Keep calling the cops. It's likely this will keep happening, and the abused person won't press charges, because sadly that's common. But it's still the right thing to do.

I've had this situation (overhearing) before, and called the cops, and have been told by the police that domestic violence calls are the situations they fear the most, because they are so unpredictable. They say to stay out of the way if you aren't involved, once they get there, because otherwise it leads to trouble.
posted by misha at 6:04 PM on April 16


Calling the cops was the right move. When I was out of University, I worked as a security guard in a hotel. Once in a while, we would get a noise complaint about a domestic dispute in progress.

Where I live, security officers are advised to call the police on calls like this right away... In fact, it was illegal for us to intervene. The reasoning behind that law I suppose, is that these calls are so incredibly dangerous (high level of emotions) and the chain of evidence is so strict it pretty much needs to be observed by the cops for any charges to be leveled against the offender (I can remember one, where I heard some yelling and a big thump, the hotel room door opened, and a crying woman exited the room holding her nose, while a guy stood behind her trying to shake the pain out of his hand... in this case, he wasn't registered to the room and we just threw him out of the hotel, but the evidence wasn't convincing enough for the police).

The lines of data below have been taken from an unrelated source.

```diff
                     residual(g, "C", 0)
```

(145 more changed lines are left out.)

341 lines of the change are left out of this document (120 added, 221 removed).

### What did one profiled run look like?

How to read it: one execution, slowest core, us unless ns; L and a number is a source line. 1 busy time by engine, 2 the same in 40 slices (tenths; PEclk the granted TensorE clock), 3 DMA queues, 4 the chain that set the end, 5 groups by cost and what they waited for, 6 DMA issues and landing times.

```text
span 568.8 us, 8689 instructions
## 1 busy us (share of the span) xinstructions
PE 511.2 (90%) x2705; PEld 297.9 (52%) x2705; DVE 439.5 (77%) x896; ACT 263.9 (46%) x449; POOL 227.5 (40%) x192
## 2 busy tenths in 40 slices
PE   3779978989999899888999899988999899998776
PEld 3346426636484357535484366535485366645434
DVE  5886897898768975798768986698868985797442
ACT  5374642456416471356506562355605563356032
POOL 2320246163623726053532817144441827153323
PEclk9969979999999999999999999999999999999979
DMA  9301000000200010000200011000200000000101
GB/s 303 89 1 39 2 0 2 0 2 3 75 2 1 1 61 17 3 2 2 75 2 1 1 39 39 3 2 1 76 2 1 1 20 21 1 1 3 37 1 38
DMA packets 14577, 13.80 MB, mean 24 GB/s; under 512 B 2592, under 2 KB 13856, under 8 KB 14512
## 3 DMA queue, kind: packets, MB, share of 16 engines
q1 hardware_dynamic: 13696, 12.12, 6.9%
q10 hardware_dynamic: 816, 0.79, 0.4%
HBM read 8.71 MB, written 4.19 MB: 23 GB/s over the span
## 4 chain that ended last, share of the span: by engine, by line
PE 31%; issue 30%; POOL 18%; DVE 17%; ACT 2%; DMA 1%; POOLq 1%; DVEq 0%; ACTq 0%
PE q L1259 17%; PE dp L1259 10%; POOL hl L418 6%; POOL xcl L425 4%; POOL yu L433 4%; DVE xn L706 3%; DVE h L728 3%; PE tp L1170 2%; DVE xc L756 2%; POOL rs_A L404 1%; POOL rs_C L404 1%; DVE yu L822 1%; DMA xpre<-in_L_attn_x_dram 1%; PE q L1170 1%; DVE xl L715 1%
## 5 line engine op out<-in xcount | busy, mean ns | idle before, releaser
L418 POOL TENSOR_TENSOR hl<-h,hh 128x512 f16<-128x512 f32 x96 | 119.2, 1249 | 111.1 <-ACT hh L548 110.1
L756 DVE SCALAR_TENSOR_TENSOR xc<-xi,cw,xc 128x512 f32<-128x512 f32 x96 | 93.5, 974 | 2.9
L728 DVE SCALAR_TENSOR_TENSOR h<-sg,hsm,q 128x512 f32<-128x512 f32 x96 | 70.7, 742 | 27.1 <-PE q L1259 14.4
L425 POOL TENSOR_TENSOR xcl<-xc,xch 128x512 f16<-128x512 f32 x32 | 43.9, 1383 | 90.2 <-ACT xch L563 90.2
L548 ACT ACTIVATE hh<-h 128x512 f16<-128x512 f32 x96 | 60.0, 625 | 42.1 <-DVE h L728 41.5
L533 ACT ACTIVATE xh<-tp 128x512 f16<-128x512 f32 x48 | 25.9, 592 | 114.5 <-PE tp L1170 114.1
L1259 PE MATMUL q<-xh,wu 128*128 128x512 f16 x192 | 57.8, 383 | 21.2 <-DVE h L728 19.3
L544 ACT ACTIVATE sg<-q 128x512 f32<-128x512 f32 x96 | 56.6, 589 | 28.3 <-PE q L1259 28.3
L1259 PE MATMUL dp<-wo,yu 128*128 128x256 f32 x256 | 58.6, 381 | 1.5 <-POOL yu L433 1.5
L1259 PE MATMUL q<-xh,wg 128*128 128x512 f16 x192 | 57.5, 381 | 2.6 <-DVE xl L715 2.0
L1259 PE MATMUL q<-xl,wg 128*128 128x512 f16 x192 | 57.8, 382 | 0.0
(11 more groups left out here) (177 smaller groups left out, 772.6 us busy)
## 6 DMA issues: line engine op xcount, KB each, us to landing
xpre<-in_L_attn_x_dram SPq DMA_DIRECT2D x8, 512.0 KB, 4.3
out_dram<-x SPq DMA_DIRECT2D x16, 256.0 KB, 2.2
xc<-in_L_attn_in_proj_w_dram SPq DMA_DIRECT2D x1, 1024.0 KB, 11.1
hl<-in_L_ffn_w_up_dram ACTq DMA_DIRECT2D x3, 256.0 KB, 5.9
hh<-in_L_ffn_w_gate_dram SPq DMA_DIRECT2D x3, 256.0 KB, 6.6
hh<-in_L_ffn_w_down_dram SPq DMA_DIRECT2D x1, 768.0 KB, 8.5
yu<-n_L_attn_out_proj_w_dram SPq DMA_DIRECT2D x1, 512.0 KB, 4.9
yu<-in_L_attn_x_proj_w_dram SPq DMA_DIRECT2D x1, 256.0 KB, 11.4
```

My advice, stay out of these conflicts and involve the police; communicate urgency to them if necessary and take down anything you see or hear in a notebook to provide law enforcement (just observable details, do not provide commentary. in a tense situation; you may be reacting physically to the event and forget the details. Try to include the times of events, date of events, and weather conditions on the page somewhere)
posted by Deep Dish at 6:09 PM on April 16


nth ignore it, just turn up some tunes, take a shower or whatever, go about your business

that and worse is occurring at every moment in numerous places all across the city


You clearly have never been in the situation where you were trying to scream loudly enough for your neighbors to hear you and help. The fact that "that and worse is occurring at every moment" is precisely why we have to act, not ignore.

Call the police every time you hear this.
posted by iguanapolitico at 6:16 PM on April 16 [4 favorites]


nth ignore it, just turn up some tunes, take a shower or whatever, go about your business

that and worse is occurring at every moment in numerous places all across the city


Attitudes like the one seen here are why things like this happen.

You're not equipped to handle things like this, so the only correct response is getting people who are equipped involved--in this case, the police. You were right to call the cops, and I'd suggest continuing to call them every time you hear a domestic disturbance like this.

I wouldn't slip any more notes under the door, though, as admirable as your motives were. You don't want to become personally involved with what sounds like a potentially violent situation.

(As a sidenote--I'm a lifelong city dweller, and while I subscribe to the "mind your own f---ing business" model of living 99% of the time, I would never hesisitate to call the police if I heard someone explicitly shouting for help.)
posted by cosmic osmo at 6:34 PM on April 16 [2 favorites]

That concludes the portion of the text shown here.